Уже за столом, громко глотая горячий кофе, она объяснила, что это такое.
— Вот так-то, Полина!
— Да знаю я! Я слово не могу запомнить. А людей таких терпеть ненавижу. Я бы их убивала. И мужиков, и баб. У нас в стране, Ольга Сергеевна, очень много гуманизма.
— Что да, то да, — ответила Ольга Сергеевна, с хрустом раскусывая сушку. — У нас этой доброты дурной… А замечено: чем в обществе больше дурной доброты, тем больше слепого зла.
…Полина испытала восторг. Никто из учителей так классно не говорит. Но Ольга! Как печатает. Ни с кем не сравнить. Ходит по классу эта халда-литераторша. Гунявит: «В человеке все должно быть прекрасно…» Посмотрите на нее, люди добрые! Юбка с задницы съехала налево, а она ее смык, смык вверх. Добивается успеха — вылезает из-под юбки комбине. Еще то комбине! Оборванное кружево тут же цепляется за пряжку на сапоге. Сапоги — это вообще полный обвал. Каблуки так изогнулись назад, что это уже нечто. Молния застегнута до середины, а из середины торчит мужской носок хэбэ. И эта крокодила, на которую в одетом виде стыдней смотреть, чем на голую, пишет: «И лицо, и тело, и душа, и мысли». Полина однажды встала на уроке и спросила: «Можно выйти сблевать?» Все грохнули, а до этой не дошло. Стала приставать, что Полина ела. «О, господи! — сказала Полина. — Да я беременная!» Тут уж все легли, потому что только накануне девчонок пропускали через гинеколога. И Полина попала в тот список, который вела завуч: «Девочки». А медсестре достался более важный, секретный. На букву "Ж". Как раз при Полине было. Завуч — медсестре: «Закамуфлируйте как-нибудь иначе. Нечего такое обнародовать». — «Ну, как? — спросила медсестра. — Девочки и женщины. Грамотно?» — «Напишите — НД. А я поставлю одно Д». Так вот, Полина была Д.

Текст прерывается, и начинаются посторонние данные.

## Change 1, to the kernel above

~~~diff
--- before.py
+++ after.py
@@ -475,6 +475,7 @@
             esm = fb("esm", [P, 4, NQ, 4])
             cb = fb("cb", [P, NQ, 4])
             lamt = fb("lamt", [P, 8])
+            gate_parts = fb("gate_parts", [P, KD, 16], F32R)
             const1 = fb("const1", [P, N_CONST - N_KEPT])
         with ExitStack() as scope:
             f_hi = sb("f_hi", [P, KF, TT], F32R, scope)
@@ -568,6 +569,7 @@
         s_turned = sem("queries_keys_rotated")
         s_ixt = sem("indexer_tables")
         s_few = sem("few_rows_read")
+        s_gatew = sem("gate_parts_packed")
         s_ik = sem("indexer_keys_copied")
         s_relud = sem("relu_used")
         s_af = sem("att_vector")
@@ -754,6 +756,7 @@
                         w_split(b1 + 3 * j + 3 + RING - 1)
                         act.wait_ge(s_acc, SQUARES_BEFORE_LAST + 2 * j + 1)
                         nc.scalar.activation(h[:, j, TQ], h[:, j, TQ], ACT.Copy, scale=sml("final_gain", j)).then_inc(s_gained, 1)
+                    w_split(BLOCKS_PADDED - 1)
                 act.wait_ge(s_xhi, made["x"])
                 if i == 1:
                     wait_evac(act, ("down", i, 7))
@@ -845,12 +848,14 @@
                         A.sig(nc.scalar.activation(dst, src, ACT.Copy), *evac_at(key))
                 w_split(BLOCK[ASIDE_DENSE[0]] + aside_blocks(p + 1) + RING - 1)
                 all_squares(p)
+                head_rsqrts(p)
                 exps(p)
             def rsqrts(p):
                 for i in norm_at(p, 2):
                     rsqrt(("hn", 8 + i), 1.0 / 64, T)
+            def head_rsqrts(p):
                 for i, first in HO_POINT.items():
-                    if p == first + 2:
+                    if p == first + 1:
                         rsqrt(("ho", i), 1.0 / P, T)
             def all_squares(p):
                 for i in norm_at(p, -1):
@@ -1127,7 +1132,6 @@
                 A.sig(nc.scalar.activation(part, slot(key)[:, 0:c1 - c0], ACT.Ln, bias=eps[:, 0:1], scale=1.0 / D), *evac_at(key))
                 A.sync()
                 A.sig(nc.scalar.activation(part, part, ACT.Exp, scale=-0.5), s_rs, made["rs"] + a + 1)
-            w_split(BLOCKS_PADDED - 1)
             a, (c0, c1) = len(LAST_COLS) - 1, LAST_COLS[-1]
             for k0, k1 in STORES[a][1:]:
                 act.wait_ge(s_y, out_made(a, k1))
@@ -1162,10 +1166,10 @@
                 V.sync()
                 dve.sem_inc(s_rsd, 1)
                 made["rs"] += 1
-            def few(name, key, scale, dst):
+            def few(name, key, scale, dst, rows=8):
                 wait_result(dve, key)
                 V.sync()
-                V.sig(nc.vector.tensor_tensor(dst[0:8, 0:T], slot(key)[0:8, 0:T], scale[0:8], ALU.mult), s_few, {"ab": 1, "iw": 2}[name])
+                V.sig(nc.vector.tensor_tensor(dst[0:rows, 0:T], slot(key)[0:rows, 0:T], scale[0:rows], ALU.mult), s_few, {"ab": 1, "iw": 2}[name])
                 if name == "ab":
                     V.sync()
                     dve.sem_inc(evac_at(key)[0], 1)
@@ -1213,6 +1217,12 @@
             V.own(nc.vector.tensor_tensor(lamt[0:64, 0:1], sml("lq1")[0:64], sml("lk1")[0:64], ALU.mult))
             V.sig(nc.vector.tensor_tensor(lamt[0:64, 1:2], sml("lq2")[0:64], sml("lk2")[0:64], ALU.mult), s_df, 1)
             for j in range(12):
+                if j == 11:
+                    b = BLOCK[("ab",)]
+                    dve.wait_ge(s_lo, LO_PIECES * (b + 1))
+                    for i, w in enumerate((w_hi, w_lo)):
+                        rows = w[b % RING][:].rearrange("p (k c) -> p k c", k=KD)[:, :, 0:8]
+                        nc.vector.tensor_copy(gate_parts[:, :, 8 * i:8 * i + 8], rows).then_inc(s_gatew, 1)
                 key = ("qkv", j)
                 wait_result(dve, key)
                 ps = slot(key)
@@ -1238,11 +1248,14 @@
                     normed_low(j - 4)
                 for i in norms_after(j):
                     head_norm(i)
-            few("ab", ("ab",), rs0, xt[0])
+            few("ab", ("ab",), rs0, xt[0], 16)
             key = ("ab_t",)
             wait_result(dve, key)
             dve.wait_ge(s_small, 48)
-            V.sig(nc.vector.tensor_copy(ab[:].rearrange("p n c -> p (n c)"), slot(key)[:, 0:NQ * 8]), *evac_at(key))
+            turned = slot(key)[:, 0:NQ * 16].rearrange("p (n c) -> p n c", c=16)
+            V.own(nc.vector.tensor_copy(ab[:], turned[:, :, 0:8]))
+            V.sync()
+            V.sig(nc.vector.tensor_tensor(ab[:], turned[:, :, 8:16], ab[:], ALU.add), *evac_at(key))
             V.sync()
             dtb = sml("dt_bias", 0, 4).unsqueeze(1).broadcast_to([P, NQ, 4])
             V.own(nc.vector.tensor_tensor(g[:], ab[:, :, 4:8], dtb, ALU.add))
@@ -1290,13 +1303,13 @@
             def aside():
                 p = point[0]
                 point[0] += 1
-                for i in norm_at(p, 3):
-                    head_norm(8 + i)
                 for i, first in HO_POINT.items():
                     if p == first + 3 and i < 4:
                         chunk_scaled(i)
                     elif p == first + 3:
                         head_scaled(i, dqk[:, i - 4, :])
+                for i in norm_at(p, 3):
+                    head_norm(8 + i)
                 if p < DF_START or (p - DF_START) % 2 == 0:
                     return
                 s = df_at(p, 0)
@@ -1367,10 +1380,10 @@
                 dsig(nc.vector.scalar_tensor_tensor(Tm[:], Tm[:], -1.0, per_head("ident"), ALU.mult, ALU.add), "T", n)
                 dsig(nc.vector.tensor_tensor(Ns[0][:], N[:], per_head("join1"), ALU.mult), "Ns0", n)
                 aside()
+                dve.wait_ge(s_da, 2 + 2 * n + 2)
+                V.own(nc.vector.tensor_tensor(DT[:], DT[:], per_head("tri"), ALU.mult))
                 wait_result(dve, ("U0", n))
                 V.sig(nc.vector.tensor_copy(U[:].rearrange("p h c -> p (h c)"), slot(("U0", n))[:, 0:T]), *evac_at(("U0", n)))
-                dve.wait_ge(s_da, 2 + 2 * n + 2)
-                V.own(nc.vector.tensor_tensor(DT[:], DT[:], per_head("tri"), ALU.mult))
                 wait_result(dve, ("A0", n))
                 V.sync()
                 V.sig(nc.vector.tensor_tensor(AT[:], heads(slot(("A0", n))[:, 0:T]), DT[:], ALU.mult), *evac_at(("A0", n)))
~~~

— Целка, — сказала она, выходя из кабинета.
— Ну, ты даешь! — засмеялись девчонки.
— Наоборот! — сказала Полина.
А тут: я беременная. Литераторшу закачало на кривых каблуках. Схватилась рукой за стул, аж до синих пальцев. Полина гордо хлопнула дверью и пошла искать по школе, где звенит голос ее богини, ее красавицы, Ольги Сергеевны. Нашла и легла под дверью. Ей все время хочется сделать во имя Ольги что-то унизительное для себя. Лечь вот так под дверь, лизнуть сапог, дать себя пнуть. И не дура Полина, чтоб не понимать — вот как я перед ней стелюсь. Но шутка в том, что ей это даже интересно — вон она какая, оказывается, ручная, прям тащится от этой бабы… Бывает же такое… «Была б я себе матерью, — думает Полина, — я б начистила свою собственную морду. Гордость же теряю! Плавлюсь, и не при какой-нибудь тыще градусов, при тыще плавятся все, а, можно сказать, при полном нуле». Полина лежит под дверью и самоистязается, можно сказать, с удовольствием. Ну, какая же человек дрянь! Ну, какая же он мразь! Но с такой собой ей интересно, а до Ольги временами хотелось удавиться. Что останавливало? А язык наружу! И говорят — мочишься. Ну? Лучше куковать на этом дерьмовом свете, чем такой вид.